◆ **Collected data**
------
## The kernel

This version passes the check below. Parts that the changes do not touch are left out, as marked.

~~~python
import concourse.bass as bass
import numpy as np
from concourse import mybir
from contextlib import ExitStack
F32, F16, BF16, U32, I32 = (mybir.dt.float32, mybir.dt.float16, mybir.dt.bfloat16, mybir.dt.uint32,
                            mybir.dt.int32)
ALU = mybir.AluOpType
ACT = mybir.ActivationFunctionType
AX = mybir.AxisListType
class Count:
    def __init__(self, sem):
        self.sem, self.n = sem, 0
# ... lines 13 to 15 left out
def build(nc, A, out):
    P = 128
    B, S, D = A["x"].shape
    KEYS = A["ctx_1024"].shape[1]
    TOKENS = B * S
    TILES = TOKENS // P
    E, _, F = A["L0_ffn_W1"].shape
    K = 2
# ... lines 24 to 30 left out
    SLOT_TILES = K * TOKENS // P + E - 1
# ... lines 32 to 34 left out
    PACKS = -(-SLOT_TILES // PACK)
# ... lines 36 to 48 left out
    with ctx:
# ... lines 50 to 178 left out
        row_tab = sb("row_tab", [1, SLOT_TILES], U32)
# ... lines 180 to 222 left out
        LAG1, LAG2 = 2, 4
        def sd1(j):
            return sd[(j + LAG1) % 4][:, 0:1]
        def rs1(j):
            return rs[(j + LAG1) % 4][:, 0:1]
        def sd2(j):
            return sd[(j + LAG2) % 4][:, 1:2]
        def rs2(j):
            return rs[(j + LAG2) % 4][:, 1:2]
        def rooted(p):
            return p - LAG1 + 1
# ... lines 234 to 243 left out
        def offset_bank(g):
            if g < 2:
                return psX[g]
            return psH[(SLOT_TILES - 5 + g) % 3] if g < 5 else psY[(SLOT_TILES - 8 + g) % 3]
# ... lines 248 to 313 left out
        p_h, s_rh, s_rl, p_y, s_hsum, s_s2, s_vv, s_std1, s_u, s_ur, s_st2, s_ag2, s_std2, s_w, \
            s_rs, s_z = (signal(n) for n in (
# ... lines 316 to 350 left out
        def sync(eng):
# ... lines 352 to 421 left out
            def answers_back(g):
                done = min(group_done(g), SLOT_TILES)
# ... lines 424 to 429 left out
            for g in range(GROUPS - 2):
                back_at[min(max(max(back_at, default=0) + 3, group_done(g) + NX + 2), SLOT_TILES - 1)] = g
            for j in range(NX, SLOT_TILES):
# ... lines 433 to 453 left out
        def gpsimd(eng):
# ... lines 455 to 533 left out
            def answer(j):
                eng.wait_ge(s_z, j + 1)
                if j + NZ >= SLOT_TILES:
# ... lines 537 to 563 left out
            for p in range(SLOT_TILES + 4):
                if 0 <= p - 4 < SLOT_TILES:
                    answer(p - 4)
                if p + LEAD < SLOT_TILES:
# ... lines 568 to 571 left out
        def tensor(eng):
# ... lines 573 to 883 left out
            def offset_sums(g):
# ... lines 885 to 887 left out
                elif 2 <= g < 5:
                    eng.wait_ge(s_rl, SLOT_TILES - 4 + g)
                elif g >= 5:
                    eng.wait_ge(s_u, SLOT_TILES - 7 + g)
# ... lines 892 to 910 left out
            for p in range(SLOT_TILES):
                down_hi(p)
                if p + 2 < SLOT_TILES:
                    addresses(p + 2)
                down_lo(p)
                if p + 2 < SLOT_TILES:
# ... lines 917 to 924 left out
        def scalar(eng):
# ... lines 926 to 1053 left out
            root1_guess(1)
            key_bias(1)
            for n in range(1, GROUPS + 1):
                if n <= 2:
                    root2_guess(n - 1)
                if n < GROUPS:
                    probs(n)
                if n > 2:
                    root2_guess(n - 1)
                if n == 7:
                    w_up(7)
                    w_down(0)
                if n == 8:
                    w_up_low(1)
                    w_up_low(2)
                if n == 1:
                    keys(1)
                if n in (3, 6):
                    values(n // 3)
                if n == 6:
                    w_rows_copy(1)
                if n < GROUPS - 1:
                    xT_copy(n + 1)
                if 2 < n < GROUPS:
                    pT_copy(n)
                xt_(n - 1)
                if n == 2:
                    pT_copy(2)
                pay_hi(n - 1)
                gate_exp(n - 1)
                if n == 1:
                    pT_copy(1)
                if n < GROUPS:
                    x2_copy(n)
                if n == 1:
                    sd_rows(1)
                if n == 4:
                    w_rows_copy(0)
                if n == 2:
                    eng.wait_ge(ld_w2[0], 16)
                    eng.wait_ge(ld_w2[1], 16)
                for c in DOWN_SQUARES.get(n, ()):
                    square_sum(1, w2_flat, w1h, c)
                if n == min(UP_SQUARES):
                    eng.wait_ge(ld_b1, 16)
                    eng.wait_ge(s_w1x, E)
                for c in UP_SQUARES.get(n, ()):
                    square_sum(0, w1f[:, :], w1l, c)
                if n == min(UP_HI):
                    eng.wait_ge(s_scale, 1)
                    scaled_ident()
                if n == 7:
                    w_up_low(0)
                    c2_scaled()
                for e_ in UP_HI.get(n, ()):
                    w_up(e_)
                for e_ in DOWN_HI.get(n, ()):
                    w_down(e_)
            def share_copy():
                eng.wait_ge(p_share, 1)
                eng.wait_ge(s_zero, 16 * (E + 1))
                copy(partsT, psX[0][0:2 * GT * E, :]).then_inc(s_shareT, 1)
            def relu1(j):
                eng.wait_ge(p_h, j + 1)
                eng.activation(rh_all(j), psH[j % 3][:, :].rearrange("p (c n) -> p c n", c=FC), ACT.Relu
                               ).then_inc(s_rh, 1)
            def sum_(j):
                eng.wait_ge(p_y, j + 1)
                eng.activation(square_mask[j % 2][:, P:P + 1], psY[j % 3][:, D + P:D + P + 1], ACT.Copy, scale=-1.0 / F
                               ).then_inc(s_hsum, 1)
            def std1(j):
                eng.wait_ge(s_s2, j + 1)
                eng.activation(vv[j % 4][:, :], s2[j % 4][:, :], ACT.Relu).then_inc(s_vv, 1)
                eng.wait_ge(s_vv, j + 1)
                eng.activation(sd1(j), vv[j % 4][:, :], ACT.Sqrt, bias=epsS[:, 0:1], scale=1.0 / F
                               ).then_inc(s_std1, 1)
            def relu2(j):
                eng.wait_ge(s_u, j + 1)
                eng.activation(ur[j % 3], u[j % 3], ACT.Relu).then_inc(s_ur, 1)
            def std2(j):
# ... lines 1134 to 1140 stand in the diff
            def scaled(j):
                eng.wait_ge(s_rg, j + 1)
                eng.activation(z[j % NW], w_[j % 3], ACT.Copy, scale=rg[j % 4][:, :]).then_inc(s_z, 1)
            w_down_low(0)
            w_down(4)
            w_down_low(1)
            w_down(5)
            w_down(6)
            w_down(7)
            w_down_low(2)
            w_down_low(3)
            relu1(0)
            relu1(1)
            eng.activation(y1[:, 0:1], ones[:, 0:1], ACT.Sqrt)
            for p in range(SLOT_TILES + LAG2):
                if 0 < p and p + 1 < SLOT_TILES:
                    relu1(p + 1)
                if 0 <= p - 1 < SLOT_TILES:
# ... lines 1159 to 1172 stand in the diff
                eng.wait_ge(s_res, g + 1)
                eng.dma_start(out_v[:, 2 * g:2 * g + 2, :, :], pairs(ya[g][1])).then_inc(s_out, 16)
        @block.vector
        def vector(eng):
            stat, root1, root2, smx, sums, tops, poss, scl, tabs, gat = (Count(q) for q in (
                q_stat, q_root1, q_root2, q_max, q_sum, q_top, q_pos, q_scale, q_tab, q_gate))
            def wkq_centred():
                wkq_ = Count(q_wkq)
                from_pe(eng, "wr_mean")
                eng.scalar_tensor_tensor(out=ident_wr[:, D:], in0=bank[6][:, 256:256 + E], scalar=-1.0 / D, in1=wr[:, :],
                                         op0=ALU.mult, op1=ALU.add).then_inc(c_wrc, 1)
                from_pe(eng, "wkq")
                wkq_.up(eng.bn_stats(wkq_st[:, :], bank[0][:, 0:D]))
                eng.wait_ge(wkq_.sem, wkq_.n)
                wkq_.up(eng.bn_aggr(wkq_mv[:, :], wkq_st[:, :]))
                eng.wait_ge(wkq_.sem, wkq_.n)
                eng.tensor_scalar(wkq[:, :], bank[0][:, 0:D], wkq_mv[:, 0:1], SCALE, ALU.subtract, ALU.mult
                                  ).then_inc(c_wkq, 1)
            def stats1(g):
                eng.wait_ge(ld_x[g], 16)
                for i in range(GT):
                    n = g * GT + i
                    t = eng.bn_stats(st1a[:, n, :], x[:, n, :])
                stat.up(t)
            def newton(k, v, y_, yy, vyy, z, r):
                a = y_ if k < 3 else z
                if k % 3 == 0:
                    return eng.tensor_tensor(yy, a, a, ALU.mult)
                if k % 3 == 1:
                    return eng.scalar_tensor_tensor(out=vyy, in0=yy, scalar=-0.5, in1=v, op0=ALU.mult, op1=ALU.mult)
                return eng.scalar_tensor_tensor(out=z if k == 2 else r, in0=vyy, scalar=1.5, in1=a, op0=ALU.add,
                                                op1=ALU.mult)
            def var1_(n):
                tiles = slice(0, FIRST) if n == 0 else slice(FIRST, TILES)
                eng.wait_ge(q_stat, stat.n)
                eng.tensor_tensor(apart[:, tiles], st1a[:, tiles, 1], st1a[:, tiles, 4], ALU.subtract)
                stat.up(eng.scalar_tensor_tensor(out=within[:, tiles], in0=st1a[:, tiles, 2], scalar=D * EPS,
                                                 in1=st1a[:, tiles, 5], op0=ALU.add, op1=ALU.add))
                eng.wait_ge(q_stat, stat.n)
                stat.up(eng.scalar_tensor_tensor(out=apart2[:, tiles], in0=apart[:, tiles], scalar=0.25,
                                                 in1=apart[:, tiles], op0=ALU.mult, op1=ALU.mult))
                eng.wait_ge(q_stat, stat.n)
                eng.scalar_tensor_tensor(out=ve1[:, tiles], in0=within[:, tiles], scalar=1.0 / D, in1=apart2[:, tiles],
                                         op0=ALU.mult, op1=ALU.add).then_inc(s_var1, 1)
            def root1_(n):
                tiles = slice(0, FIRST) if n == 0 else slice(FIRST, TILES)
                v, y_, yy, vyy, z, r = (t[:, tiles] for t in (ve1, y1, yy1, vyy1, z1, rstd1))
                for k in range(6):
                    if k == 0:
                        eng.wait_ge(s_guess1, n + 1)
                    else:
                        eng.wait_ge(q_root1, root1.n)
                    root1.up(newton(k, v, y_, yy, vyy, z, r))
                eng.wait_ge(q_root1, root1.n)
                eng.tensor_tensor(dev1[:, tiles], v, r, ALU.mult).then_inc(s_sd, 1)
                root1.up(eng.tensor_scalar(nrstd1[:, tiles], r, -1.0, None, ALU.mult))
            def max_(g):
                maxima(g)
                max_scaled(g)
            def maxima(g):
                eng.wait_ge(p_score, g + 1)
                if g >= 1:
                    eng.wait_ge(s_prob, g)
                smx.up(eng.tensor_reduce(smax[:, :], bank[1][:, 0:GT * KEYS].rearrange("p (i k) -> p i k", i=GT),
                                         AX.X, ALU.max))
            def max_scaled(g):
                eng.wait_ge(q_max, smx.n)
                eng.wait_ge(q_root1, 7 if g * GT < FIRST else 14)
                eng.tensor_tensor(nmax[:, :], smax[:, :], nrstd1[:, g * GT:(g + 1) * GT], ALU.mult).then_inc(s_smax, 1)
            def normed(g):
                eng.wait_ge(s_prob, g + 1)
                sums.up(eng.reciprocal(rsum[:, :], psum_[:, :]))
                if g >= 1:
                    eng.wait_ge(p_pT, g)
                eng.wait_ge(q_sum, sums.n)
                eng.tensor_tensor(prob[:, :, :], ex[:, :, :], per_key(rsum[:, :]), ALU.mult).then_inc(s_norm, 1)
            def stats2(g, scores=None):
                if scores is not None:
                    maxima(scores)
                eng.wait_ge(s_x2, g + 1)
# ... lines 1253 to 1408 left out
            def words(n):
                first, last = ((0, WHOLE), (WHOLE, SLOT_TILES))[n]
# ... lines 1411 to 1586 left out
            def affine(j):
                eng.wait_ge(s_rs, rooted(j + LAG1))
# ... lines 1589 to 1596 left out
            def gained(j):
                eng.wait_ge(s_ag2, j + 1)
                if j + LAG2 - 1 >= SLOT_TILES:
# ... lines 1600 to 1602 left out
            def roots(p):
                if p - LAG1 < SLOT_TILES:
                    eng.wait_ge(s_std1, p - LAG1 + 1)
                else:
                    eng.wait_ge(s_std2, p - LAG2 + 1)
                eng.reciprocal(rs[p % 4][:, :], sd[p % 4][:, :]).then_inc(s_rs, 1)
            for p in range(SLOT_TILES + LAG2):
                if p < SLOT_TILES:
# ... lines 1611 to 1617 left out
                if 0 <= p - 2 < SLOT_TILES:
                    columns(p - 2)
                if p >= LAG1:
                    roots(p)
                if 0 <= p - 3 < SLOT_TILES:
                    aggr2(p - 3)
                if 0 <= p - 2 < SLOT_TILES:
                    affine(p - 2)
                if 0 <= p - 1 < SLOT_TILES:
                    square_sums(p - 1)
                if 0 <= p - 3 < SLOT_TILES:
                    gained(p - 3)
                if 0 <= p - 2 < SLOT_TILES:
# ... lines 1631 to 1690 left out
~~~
------
◆ **Aim of the exercise**
Please return every line of the records that contains the word "GROUPS".

◆ **Output for this task**
            for g in range(GROUPS - 2):
            for n in range(1, GROUPS + 1):
                if n < GROUPS:
                if n < GROUPS - 1:
                if 2 < n < GROUPS:
                if n < GROUPS:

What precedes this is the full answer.